Схема воплощается и у нас, но с привычной нам самобытностью. Шмитт из теологии выводит политологию, из метафизики религии — посюстороннюю физику власти, из трансцедентного — имманентное. У нас наоборот. Шмитт по чертежам теологии строит секулярную теорию политического — у нас же вполне земной политике пытаются навязать политически сакральное. Парадокс в том, что эти противоположные движения мысли ведут к одному — к идее вождя, фюрера.
Политическое капище
Чудо искупления требует святых, а значит, и самой идеи святости. Отсюда болтовня про «пантеон» (будто его не было или мало). Объявление архивистов «мразями конченными» сопровождалось буквальной канонизацией 28 панфиловцев: «Это святая легенда, к которой просто нельзя прикасаться». Идея развивается: «Она (Космодемьянская) — святая, такая же святая, как 28 героев-панфиловцев. […] Относиться к их жизням можно только как к житиям святых». «…К эпическим советским героям […] надо относиться, как в церкви относятся к канонизированным святым». Риторика сакрального дополняется образом искушения: «Всеми же этими копошениями […] нас искушают, пытаются извратить святые для нас вещи». И наконец, инфернальный финал: «Да горит он в аду! Как будут гореть те, кто ставит под сомнение, копается и пытается опровергнуть подвиг наших предков».

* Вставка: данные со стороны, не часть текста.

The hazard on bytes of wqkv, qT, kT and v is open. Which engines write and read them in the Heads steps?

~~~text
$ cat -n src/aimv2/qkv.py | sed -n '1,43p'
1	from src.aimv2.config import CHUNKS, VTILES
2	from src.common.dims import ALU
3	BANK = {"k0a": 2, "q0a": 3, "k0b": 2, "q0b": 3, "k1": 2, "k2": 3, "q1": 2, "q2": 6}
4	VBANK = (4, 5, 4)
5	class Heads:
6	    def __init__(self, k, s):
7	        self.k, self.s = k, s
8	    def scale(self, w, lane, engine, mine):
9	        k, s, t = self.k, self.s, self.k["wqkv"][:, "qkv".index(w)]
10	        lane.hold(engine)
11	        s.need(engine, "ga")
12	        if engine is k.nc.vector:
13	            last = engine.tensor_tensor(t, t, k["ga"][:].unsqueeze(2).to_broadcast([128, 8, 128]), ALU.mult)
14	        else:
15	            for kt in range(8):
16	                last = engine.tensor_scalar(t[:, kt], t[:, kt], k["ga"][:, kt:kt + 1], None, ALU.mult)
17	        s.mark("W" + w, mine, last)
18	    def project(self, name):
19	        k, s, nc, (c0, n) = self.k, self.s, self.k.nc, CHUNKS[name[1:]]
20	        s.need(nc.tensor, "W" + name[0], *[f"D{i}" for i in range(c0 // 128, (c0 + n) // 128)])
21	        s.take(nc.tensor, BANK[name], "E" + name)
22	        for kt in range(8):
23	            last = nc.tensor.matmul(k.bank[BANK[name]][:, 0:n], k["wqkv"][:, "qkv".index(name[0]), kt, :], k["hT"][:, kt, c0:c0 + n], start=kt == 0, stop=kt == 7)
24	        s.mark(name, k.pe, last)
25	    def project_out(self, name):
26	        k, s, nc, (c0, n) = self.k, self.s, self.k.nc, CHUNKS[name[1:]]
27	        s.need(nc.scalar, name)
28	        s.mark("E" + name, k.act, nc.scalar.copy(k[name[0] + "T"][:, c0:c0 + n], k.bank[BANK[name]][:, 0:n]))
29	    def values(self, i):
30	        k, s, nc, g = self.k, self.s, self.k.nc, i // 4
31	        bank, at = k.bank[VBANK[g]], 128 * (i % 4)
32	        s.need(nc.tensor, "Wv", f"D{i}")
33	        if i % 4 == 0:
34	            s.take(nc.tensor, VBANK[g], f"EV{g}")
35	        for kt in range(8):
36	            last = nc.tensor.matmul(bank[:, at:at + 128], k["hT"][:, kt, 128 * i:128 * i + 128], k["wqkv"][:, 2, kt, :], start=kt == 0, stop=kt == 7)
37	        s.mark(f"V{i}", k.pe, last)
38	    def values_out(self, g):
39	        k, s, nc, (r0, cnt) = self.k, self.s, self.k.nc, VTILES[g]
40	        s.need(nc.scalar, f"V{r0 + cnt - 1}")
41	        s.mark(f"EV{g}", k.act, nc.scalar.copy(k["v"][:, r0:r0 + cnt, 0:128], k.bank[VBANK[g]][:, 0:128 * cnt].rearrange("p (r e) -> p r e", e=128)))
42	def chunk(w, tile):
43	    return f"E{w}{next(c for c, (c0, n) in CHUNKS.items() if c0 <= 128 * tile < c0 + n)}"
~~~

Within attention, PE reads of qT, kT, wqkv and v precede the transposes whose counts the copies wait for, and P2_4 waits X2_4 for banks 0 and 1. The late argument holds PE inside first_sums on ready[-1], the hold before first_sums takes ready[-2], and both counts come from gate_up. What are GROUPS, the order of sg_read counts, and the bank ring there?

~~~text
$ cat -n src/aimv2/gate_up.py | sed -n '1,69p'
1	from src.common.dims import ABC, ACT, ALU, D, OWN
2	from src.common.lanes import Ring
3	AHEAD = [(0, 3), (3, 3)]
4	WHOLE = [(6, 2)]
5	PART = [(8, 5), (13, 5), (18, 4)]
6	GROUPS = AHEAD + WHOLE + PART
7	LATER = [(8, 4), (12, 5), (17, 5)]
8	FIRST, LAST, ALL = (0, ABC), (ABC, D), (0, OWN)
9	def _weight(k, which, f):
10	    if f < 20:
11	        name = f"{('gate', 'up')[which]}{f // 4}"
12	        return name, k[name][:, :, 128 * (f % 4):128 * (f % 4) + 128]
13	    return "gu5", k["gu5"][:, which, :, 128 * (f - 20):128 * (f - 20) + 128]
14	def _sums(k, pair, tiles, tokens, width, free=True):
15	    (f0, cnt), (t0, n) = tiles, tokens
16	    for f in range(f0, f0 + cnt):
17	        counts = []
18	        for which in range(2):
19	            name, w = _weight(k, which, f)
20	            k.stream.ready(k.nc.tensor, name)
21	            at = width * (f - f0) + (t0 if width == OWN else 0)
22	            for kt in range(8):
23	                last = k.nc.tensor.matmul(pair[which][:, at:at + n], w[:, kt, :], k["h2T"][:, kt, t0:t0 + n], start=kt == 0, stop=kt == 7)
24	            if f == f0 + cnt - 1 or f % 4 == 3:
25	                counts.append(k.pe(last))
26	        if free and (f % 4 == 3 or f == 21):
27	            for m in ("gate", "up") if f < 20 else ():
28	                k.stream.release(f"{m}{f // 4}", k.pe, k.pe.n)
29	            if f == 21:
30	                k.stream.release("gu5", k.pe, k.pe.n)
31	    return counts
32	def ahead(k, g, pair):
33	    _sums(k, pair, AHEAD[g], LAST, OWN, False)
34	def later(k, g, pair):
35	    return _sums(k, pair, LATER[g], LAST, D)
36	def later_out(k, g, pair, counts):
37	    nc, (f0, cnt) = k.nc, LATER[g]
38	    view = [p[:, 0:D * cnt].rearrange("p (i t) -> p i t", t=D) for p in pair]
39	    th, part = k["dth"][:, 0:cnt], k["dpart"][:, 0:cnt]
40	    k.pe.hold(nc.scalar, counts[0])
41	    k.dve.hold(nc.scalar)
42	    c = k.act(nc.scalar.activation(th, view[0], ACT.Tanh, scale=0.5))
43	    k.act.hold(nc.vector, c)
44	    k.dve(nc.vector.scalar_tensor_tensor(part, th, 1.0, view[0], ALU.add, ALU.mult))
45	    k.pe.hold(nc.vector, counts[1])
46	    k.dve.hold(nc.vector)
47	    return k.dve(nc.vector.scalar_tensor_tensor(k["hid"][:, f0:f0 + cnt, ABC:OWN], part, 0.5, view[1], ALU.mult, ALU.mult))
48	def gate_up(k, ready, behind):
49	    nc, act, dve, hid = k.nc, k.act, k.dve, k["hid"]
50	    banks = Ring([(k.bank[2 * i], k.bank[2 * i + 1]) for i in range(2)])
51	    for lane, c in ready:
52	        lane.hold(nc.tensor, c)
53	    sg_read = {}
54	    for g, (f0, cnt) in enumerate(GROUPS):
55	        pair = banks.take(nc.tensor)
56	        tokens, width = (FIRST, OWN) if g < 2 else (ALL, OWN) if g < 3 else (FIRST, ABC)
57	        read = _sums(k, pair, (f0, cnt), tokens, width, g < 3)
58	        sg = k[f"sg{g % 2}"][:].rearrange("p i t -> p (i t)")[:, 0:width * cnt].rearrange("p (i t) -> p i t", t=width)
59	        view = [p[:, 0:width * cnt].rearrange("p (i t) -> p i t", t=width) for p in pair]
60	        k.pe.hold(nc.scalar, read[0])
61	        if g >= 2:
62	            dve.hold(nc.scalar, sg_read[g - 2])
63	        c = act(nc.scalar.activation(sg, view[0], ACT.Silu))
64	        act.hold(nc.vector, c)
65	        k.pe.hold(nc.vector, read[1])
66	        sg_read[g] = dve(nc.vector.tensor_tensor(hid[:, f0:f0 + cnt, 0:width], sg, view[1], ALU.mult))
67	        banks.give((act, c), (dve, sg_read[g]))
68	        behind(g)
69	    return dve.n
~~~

Далее Зою Космодемьянскую не просто объявляют «национальной святой»: дом, в котором она провела последнюю ночь, теперь именуется «русской Голгофой». Отсюда шаг до параллелей между Сталиным и Спасителем, хотя достаточно создания единого поля политической «святости». Десекуляризация начинается в оборотах речи, но понимается одновременно и сакрально, и организационно. Это метафора, но с оргвыводами и страшными административными карами, вплоть до политического ада.
Если столь смелая метафорика и терпима с позиций веры, то художественные, журналистские преувеличения здесь явно зашкаливают, особенно с «Голгофой» и «Спасителем». И наоборот, примеры такта здесь можно найти у людей церкви, например, у известного воителя с «политическим» и «гламурным» православием Николая Каверина: «Церковное предание, однако, должно быть достоверно и в своей сущности и по своему духу. […] Мифотворчество, непроверенные факты из истории церкви и жизнеописаний подвижников нарушают церковность и вносят элементы язычества, окрашенные псевдоблагочестием и псевдоправославием». Это предостережение «ревнителям не по разуму сочинять псевдоблагочестивые мифы»: «…Мифотворчество в церковной сфере способно увлечь людей в противление церкви, в нестроения и расколы».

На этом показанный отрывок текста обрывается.